--- DATA SUPPLIED ---

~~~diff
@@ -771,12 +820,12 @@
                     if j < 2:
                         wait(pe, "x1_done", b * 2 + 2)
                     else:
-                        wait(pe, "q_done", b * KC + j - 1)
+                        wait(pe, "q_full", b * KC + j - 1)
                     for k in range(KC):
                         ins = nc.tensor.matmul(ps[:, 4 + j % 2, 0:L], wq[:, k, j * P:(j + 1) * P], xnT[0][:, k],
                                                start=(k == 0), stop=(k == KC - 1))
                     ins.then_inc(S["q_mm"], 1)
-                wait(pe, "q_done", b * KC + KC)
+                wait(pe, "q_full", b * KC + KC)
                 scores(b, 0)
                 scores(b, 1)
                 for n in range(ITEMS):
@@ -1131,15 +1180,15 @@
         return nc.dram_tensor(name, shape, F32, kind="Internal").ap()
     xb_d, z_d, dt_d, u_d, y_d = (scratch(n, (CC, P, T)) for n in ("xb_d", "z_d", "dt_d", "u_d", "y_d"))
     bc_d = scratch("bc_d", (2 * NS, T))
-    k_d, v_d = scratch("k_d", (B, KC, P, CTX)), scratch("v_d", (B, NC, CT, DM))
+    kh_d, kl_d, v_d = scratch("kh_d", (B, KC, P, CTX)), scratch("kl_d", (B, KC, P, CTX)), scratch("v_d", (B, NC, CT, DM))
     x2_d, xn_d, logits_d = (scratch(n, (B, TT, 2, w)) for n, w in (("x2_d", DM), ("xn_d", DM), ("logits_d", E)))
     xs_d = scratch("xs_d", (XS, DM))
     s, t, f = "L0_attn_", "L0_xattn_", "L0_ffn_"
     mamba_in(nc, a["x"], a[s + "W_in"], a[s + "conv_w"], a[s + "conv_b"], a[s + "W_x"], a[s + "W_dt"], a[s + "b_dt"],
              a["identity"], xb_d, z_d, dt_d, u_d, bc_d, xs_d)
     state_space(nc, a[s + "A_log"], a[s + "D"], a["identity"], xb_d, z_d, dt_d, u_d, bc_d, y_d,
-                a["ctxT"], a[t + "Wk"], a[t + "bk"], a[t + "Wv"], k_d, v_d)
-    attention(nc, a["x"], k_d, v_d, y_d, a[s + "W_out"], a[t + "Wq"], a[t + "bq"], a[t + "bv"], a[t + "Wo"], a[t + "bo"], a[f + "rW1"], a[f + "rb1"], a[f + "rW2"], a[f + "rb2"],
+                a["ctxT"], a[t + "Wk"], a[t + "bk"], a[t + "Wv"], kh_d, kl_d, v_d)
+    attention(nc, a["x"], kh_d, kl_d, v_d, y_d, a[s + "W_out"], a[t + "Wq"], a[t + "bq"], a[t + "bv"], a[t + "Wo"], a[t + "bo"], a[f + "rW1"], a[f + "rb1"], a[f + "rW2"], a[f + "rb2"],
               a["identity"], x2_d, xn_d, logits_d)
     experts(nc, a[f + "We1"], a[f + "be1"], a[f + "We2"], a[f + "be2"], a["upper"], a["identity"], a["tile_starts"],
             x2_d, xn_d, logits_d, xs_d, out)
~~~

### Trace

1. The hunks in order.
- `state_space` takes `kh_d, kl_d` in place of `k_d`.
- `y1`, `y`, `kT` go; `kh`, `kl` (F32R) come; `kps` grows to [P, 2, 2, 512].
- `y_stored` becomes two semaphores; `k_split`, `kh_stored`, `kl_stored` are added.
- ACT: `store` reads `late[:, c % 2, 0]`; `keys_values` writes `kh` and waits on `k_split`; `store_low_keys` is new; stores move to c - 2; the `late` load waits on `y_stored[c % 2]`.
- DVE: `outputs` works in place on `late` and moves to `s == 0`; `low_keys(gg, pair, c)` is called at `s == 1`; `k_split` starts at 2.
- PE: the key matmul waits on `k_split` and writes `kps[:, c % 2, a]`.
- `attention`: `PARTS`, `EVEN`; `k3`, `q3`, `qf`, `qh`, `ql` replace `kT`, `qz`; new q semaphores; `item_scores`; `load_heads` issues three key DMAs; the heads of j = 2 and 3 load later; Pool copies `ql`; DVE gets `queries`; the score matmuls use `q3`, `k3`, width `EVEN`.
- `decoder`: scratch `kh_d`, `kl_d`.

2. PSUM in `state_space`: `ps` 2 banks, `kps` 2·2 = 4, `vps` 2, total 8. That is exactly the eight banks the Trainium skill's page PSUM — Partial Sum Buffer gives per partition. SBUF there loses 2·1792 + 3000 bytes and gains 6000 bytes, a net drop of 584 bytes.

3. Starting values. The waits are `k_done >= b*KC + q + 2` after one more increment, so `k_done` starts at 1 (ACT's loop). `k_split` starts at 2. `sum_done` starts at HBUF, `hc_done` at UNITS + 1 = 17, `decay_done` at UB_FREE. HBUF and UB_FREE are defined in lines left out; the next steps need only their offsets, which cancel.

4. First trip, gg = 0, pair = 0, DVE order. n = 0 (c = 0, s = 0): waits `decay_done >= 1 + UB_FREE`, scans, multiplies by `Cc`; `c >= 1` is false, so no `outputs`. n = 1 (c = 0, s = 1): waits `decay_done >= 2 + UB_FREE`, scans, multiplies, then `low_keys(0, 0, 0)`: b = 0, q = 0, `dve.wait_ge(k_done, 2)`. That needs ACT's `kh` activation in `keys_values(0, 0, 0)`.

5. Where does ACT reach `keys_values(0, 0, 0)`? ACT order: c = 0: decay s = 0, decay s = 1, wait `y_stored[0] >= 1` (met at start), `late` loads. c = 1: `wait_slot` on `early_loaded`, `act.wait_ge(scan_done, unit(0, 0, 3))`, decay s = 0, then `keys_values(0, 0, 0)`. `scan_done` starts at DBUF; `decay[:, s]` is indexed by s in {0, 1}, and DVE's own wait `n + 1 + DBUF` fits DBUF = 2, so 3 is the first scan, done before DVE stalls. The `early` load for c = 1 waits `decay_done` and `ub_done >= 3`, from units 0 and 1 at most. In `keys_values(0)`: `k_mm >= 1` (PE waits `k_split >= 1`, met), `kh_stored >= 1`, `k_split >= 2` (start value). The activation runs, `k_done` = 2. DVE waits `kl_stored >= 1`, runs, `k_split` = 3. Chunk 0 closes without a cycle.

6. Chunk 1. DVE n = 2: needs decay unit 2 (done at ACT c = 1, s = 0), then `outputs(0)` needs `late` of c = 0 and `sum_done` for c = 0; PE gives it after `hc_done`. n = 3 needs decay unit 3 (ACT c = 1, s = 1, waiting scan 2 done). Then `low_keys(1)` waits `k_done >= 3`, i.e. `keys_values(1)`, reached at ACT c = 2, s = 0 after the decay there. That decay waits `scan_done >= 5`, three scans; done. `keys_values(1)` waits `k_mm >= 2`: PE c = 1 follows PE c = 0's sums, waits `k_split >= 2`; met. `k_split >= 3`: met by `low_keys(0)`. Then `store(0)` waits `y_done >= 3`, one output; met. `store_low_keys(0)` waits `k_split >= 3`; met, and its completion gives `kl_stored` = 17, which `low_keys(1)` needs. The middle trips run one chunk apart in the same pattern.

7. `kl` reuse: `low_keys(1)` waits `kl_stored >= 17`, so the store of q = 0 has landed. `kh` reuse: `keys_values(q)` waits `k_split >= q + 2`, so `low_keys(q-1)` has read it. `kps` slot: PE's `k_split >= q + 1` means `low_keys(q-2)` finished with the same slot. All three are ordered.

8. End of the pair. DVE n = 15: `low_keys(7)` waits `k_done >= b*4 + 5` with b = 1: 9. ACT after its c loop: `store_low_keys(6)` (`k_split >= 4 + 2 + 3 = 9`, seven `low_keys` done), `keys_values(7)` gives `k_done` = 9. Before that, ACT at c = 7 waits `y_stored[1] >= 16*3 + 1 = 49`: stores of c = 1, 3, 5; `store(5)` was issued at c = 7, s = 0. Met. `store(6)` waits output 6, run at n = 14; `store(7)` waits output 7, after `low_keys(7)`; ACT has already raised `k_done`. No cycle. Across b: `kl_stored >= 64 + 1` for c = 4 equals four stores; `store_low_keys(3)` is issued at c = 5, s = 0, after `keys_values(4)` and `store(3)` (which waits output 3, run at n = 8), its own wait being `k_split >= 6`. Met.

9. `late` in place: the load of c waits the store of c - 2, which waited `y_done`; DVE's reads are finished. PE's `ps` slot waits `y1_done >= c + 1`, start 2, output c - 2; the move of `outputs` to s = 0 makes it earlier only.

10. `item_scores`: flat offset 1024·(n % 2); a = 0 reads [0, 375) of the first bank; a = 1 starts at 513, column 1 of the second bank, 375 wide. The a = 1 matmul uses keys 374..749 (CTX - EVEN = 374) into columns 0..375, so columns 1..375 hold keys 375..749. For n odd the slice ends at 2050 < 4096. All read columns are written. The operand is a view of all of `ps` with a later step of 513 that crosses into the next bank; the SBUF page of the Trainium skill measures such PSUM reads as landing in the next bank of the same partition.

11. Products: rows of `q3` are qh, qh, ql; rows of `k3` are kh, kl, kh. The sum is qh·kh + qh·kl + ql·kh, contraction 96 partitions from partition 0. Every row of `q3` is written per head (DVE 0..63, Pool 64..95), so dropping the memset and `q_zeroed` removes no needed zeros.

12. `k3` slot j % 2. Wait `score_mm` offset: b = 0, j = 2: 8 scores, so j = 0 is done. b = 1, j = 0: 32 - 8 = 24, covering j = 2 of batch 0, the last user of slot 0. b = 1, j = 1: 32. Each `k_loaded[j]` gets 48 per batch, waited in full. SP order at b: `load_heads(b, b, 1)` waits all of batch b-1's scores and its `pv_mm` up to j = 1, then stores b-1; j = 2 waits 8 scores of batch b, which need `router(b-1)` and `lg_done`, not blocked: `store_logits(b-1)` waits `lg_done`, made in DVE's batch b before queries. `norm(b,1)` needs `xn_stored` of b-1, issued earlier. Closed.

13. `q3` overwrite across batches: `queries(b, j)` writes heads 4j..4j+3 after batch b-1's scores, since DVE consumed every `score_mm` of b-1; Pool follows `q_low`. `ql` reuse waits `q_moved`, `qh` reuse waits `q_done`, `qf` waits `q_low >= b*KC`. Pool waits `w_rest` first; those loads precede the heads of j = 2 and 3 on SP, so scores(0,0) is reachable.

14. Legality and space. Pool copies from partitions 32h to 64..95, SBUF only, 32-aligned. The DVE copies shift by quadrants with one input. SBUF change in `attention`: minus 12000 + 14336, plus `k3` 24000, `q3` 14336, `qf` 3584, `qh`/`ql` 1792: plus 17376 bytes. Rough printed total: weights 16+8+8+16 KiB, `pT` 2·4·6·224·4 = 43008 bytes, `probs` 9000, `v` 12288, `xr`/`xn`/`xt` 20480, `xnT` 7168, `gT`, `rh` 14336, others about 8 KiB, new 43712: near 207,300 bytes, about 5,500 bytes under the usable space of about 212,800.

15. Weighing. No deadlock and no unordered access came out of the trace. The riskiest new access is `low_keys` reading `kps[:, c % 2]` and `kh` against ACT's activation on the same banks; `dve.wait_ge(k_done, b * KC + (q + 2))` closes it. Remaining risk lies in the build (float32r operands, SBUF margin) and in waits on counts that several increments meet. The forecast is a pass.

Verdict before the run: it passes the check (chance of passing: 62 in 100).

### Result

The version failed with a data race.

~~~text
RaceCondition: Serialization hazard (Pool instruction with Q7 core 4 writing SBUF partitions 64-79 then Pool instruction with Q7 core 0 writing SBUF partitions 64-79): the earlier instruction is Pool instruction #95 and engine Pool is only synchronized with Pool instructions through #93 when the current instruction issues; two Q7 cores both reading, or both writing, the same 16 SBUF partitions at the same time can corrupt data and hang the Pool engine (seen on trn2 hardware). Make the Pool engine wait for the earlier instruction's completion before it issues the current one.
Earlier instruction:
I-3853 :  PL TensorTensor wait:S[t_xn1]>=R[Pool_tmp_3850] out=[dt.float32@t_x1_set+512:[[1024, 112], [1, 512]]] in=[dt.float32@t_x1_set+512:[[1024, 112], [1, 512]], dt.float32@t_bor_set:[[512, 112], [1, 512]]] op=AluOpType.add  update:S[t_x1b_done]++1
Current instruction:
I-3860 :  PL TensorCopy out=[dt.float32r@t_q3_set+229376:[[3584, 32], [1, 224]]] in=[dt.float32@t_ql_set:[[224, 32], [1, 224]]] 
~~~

---

*EXERCISE PROMPT*:
Find the lines above that contain the word "written" and copy each one.

*RESULT OF THE EXERCISE*:
10. `item_scores`: flat offset 1024·(n % 2); a = 0 reads [0, 375) of the first bank; a = 1 starts at 513, column 1 of the second bank, 375 wide. The a = 1 matmul uses keys 374..749 (CTX - EVEN = 374) into columns 0..375, so columns 1..375 hold keys 375..749. For n odd the slice ends at 2050 < 4096. All read columns are written. The operand is a view of all of `ps` with a later step of 513 that crosses into the next bank; the SBUF page of the Trainium skill measures such PSUM reads as landing in the next bank of the same partition.
11. Products: rows of `q3` are qh, qh, ql; rows of `k3` are kh, kl, kh. The sum is qh·kh + qh·kl + ql·kh, contraction 96 partitions from partition 0. Every row of `q3` is written per head (DVE 0..63, Pool 64..95), so dropping the memset and `q_zeroed` removes no needed zeros.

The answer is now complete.